H-1B Visa Denials at All-time High

Denial of work visas to employees of India’s largest IT services exporters has risen to an all-time high, according to data sourced from a US-based research foundation.

The country’s big four software services exporters — Tata Consultancy Services, Infosys, HCL Technologies and Wipro — have seen around half of their work visa applications rejected in the past year as the Donald Trump administration pushed for more employment and higher wages for American workers.

The visa denial rate for TCS has gone up from 6% in FY15 to 37% during the first quarter of FY19 (October-December 2018), according to a report by the National Foundation for American Policy (NFAP). NFAP sourced data from the US Citizenship and Immigration Services (USCIS) that follows a October-September financial year.

The denial percentage for Infosys has gone up to a whopping 57% in the first quarter of FY19 from 2% in FY15 while the number for HCL has increased to 43% from 2% in FY15.

Spike in Number of RFEs

In the case of Wipro, it has shot up to 62% from 7% in FY15, data from NFAP showed.

“The numbers have shot through the roof,” said Shivendra Singh, vice president of the global trade department at industry body Nasscom. The high (denial) rates and request for evidence (RFE) are impacting the ability of Indian companies to service clients in the key US market besides making it more expensive, he added.

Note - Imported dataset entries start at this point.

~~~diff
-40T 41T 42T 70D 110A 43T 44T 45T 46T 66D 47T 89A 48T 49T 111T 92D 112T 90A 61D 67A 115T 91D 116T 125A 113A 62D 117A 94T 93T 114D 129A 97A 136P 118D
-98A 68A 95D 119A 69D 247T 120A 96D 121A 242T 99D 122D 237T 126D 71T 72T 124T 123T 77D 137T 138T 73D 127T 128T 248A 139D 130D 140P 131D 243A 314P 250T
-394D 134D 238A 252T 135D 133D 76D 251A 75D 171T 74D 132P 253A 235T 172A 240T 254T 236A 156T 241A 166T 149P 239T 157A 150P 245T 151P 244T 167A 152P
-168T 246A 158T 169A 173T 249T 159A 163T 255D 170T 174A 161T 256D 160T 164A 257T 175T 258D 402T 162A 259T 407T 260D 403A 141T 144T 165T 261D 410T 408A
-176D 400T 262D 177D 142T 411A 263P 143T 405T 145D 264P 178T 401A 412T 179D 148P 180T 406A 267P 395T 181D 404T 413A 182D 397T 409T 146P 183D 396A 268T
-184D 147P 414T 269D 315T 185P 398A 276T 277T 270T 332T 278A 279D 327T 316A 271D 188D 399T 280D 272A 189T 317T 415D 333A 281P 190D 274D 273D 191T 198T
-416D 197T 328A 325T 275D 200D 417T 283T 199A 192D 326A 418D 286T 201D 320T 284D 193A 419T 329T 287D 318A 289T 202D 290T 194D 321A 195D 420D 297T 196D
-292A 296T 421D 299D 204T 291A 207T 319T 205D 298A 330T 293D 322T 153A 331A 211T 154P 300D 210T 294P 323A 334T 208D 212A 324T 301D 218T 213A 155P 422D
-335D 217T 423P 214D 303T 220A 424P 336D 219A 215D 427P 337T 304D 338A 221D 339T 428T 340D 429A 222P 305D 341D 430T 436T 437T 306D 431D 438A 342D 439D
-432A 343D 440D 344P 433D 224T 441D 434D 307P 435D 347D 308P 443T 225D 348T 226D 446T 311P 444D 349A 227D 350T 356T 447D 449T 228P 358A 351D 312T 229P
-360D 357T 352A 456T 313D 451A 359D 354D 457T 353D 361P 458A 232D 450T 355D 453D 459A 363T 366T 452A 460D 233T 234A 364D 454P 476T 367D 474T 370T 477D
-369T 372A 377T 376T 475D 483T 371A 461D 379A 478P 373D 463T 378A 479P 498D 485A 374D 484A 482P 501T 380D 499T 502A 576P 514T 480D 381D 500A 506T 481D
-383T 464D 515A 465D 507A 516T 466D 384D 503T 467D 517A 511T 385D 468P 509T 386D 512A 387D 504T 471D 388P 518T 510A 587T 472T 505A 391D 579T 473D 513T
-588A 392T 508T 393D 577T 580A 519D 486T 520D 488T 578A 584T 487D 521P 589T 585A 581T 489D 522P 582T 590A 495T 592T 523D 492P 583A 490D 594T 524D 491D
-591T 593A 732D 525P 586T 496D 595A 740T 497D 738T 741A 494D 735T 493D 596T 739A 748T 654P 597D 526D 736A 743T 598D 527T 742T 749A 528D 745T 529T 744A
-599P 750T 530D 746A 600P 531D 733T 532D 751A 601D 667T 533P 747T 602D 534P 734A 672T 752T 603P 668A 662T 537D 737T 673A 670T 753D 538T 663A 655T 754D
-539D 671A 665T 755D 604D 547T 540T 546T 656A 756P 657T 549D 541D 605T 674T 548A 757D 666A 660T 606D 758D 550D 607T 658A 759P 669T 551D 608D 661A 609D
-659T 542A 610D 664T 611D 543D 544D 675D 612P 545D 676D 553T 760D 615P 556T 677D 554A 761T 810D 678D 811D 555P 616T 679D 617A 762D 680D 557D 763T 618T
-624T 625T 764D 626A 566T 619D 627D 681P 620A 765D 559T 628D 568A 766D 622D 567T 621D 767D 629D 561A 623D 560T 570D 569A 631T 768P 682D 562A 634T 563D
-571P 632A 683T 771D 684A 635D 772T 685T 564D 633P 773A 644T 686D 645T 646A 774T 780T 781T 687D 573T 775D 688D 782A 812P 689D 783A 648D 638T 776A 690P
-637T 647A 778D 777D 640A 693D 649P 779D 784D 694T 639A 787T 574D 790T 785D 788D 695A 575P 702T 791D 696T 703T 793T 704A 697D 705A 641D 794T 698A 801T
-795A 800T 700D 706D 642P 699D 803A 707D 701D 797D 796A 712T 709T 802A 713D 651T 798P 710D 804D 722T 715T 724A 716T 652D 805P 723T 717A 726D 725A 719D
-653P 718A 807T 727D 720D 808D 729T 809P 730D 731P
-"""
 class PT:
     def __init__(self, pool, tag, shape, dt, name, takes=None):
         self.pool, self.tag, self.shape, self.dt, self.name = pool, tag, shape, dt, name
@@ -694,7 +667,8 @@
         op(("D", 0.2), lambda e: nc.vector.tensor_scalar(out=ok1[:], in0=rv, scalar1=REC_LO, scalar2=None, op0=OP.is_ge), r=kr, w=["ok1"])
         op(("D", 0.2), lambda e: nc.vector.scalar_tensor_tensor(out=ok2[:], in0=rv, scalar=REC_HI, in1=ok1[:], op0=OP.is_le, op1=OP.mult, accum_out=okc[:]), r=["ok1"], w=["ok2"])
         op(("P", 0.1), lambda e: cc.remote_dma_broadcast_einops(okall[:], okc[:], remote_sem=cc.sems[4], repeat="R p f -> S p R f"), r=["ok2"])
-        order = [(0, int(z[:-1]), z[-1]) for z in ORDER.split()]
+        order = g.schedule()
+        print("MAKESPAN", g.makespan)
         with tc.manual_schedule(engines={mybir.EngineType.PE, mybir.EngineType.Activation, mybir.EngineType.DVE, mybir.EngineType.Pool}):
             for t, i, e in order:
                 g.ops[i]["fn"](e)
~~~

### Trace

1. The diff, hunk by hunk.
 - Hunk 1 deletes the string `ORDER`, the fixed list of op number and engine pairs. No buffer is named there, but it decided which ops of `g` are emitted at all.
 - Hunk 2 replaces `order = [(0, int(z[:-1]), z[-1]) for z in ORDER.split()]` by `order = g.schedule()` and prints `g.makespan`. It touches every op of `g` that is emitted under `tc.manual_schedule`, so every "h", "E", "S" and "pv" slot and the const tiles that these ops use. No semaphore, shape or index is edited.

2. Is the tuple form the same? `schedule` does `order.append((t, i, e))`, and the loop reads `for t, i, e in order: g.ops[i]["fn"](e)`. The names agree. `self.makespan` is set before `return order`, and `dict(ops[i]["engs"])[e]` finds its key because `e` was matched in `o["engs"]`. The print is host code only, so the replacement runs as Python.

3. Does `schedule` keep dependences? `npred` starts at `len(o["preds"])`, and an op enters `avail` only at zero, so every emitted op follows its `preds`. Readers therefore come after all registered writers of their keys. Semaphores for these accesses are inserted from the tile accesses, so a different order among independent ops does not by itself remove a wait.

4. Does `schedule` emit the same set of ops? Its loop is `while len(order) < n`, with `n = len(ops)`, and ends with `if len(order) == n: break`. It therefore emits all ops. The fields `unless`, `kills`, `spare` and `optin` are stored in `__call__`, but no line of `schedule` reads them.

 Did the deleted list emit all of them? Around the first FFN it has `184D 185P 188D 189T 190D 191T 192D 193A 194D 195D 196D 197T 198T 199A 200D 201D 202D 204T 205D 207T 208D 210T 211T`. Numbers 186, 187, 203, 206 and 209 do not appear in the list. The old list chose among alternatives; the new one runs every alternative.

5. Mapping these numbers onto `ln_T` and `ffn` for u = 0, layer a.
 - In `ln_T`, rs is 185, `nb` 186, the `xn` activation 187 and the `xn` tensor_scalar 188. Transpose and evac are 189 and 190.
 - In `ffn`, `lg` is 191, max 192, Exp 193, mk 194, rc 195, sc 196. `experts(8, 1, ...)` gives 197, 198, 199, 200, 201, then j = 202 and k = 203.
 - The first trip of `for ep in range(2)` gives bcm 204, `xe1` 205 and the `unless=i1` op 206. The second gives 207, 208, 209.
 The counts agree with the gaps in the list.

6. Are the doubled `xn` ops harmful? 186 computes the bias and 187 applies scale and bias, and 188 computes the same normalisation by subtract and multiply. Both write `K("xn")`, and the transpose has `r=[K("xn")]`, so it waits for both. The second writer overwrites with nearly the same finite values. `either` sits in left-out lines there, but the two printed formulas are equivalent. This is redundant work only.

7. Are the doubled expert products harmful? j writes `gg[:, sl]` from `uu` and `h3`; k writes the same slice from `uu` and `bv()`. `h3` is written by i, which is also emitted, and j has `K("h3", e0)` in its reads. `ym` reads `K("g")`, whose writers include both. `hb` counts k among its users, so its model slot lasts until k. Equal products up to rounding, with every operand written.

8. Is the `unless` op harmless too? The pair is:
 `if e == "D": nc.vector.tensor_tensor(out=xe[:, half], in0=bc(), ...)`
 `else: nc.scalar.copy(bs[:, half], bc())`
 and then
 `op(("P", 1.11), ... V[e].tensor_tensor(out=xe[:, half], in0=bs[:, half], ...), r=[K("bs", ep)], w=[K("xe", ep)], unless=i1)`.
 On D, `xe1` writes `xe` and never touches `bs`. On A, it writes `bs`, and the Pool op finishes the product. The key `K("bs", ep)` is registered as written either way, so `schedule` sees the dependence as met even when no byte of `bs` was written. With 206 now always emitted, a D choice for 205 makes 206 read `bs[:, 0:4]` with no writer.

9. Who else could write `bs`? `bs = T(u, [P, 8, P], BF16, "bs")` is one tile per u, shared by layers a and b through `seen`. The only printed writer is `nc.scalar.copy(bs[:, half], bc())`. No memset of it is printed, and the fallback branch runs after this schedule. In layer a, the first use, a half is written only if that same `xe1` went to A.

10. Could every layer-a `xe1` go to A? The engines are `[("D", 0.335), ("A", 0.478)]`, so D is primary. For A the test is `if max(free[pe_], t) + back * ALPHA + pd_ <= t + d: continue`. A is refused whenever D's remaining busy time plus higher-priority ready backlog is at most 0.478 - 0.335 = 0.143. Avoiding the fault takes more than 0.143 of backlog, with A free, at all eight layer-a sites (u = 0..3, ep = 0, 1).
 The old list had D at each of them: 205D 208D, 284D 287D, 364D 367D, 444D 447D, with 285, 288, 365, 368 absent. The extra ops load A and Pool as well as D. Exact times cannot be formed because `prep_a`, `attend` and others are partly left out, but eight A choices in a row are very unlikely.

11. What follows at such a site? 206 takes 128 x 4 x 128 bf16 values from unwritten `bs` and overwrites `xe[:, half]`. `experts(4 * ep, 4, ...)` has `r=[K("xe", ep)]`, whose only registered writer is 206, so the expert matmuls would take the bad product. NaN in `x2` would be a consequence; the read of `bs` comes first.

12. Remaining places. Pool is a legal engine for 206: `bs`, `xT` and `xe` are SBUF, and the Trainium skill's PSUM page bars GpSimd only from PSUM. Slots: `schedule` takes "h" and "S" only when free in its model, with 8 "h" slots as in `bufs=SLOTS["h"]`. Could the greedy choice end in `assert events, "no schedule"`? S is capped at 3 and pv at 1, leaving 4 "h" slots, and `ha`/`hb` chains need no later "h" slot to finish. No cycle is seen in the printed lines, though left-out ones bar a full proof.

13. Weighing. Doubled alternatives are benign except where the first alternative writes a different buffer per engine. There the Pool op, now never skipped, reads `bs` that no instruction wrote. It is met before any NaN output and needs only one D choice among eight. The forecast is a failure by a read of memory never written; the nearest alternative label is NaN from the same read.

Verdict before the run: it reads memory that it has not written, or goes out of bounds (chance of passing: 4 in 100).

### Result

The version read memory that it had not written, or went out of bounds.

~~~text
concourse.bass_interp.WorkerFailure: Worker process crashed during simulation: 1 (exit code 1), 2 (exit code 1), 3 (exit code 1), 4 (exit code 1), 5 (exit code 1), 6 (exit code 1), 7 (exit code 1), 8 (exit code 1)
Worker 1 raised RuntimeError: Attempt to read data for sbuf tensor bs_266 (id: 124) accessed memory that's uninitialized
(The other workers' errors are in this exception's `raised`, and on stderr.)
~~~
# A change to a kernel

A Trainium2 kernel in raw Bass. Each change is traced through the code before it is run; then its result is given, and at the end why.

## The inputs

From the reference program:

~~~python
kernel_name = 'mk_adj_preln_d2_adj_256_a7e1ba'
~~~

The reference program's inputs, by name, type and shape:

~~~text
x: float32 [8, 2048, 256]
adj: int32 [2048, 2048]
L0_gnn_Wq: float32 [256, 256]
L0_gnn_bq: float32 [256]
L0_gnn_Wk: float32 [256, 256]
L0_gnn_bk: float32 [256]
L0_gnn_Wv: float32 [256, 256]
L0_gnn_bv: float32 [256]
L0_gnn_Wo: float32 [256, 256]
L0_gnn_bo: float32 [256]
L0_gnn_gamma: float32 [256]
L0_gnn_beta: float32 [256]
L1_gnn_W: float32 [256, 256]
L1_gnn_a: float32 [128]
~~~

TCS, Wipro, Infosys and HCL Tech declined comment on the issue.

Nasscom’s Singh said the industry grouping has been arguing strongly for the US to streamline the process so that “(Indian) IT companies continue to make the US economy more competitive by working with more than 75% of Fortune 500 companies, majority being American”. “We are getting highly impacted by this since the numbers have never ever been this high. If the denial rate or RFEs are more, it increases the paperwork and there is more burden and more cost for companies,” he said.

New data released by USCIS also shows a spike in RFEs and visa denials. The petitions approved with RFEs for the first three quarters of fiscal 2019 was at 62.7% with an initial denial rate of 16.1%, a result of President Trump’s Buy American, Hire American executive order. In fiscal 2015, approval with RFEs was as high as 83.2%.

Rajiv S Khanna, managing attorney at law firm Immigration.com, said, “Rate of denials have gone up across the board in all legal immigration cases, especially (relating to) H-1B visas. The government has created an environment where the responses for the RFEs have increased from 30-50 pages to 600-1,000 pages for an H-1B case. It has increased its own burden of processing cases and that’s why cases are taking much longer to process than they used to.”

In April this year, Infosys said the rising attrition in its ranks was partially due to the sharp decline in H-1B visa approvals and said it had to come up with a “new value proposition” to help retain employees. Infosys’ attrition had climbed to over 18% on a standalone annualised basis at the end of March 2019, compared with 16.6% in the same period last year. Chief operating officer UB Pravin Rao said the company was seeing higher employee losses in the three-five year experience bracket in India and the two-three year experience bracket in the US for whom “the value proposition in the past has been on-site opportunities”.

The Trump administration’s executive order which seeks to create more employment and higher wages for American workers has resulted in increased scrutiny on non-immigrant visa applications and a far higher rate of denial, industry experts said. Even the percentage of L-1 applications approved after an RFE has dropped from 53% in 2015 to 50.7% in 2019. The L-1 is an intracompany transfer visa.